In this role you will
What are the main responsibilities for this role?
- Design, build, and deploy AI agents tailored to real customer problems.
- Work end to end from data preparation and model experimentation to backend integration and cloud deployment.
- Collaborate with product, data, and operations to identify high-value opportunities and iterate based on feedback.
- Ensure production readiness through testing, monitoring, and performance evaluation.
- Contribute reusable components and frameworks that speed up future agent development.
- Continuously explore state-of-the-art AI technologies and assess their production viability.
- Build functional agents aligned with business needs and client expectations.
- Maintain robust Python codebases using sound engineering practices.
- Integrate machine learning and large language models into scalable systems.

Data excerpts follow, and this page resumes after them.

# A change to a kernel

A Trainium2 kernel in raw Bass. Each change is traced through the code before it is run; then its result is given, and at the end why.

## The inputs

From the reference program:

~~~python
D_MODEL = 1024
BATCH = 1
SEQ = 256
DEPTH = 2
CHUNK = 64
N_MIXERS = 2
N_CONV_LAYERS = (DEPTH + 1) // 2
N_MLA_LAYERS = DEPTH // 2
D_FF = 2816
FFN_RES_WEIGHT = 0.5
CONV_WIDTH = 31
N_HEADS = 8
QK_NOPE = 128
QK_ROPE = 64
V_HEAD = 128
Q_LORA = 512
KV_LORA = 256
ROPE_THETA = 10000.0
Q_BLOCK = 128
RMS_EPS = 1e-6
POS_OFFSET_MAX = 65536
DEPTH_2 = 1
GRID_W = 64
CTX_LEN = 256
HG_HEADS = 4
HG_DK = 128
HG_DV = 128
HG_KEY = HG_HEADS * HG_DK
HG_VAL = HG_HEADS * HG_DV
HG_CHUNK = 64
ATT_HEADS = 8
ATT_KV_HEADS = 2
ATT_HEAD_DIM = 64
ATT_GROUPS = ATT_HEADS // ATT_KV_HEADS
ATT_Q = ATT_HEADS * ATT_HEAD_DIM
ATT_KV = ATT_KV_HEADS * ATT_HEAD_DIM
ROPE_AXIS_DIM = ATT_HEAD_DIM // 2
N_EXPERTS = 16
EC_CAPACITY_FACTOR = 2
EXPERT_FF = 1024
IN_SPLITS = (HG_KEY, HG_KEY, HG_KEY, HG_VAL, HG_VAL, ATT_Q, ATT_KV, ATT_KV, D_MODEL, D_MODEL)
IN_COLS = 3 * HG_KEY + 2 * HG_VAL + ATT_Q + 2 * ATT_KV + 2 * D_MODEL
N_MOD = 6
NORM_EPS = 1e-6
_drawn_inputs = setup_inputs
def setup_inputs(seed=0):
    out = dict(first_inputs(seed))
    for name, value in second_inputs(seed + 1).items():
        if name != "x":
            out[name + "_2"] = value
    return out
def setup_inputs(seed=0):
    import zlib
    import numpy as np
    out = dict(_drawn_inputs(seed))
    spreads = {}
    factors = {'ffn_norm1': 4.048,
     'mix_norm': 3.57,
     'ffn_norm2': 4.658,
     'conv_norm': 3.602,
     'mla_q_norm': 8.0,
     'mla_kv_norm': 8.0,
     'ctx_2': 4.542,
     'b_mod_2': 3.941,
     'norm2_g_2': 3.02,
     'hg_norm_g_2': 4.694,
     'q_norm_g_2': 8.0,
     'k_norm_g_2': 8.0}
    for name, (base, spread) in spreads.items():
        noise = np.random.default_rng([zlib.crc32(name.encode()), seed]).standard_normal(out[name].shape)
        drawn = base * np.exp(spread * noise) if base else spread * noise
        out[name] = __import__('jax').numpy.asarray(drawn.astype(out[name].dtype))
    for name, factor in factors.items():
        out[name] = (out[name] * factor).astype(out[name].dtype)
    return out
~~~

- Deploy and operate services in cloud environments with maintainability in mind.
- Partner with cross-functional pods to validate, iterate, and improve outcomes.
Must Have
What does this person need to have in terms of skills to be successful?
- Hands-on experience with API development and model serving (FastAPI, Flask, or Django).
- Hands-on experience with LLMs (e.g., OpenAI, Anthropic, Hugging Face, Cohere).
- Practical experience with LLM frameworks (ADK, LangChain, LlamaIndex, CrewAI, Autogen, or similar).
- Experience designing and building LLM Agents, applying techniques such as RAG, tool-use, and behavioral customizations (Swarm, MagenticOne, etc.).
- Familiarity with multi-agent communication standards and tooling (MCP – Model Context Protocol, A2A protocols).
- Familiarity with prompt engineering, RAG pipelines, and fine-tuning workflows.
- Knowledge of experiment tracking and evaluation frameworks (MLflow, Weights & Biases, or custom setups).
- Experience with containerized applications (Docker) and CI/CD pipelines. * Experience working with relational and non-relational databases.
- Comfortable collaborating in cross-functional, remote teams.
Nice to Have
- Familiarity with vector databases and retrieval systems (Pinecone, Weaviate, FAISS, Milvus).
- Proficiency in cloud services (AWS Lambda, S3, SageMaker, ECS, or similar).
- Experience with data versioning and dataset management (DVC, Delta Lake).
- Knowledge of caching strategies, model routing, and latency optimization for AI systems.
- Experience designing evaluation pipelines aligned with product and user metrics.
- Understanding of responsible AI principles: fairness, privacy, security, explainability.
- Fluency in written and spoken English and Spanish. * Startup experience is a plus. Responsibilities
- Design, build, and deploy LLM-powered agents with capabilities for reasoning, memory, and tool use.
- Adapt foundation models through prompting, RAG, fine-tuning, or hybrid approaches as required.
- Build evaluation pipelines to measure accuracy, consistency, safety, and alignment with business goals.
- Implement caching, model routing, and guardrails to optimize performance and ensure safe outputs.
- Develop scalable APIs and services that expose LLM and agent capabilities.
- Collaborate with product and engineering teams to integrate agents into real-world applications.
- Monitor, retrain, and refine agents using user feedback loops for long-term reliability.
- Document system architectures, data flows, and AI workflows for reproducibility and maintainability.
Qualifications
- Degree in Computer Science, Engineering, Mathematics, or a related field. Advanced degrees are a plus but not required.
- Three or more years of experience across data science, machine learning, or software engineering.
- Hybrid profiles are strongly valued.
- Professional proficiency in English and Spanish, Portuguese is a plus.
- Location in LATAM preferred. Remote friendly with distributed pods.
Benefits
- Well-funded and proven startup with large ambitions and competitive salaries.
- Uncapped commissions.
- Entrepreneurial culture where pushing limits, creating and collaborating is everyday business.
- Open communication with management and company leadership.
- Small, dynamic teams = massive impact.
- 100% Remote Work (You choose where to work from).
- 500USD a year for you to invest in learning.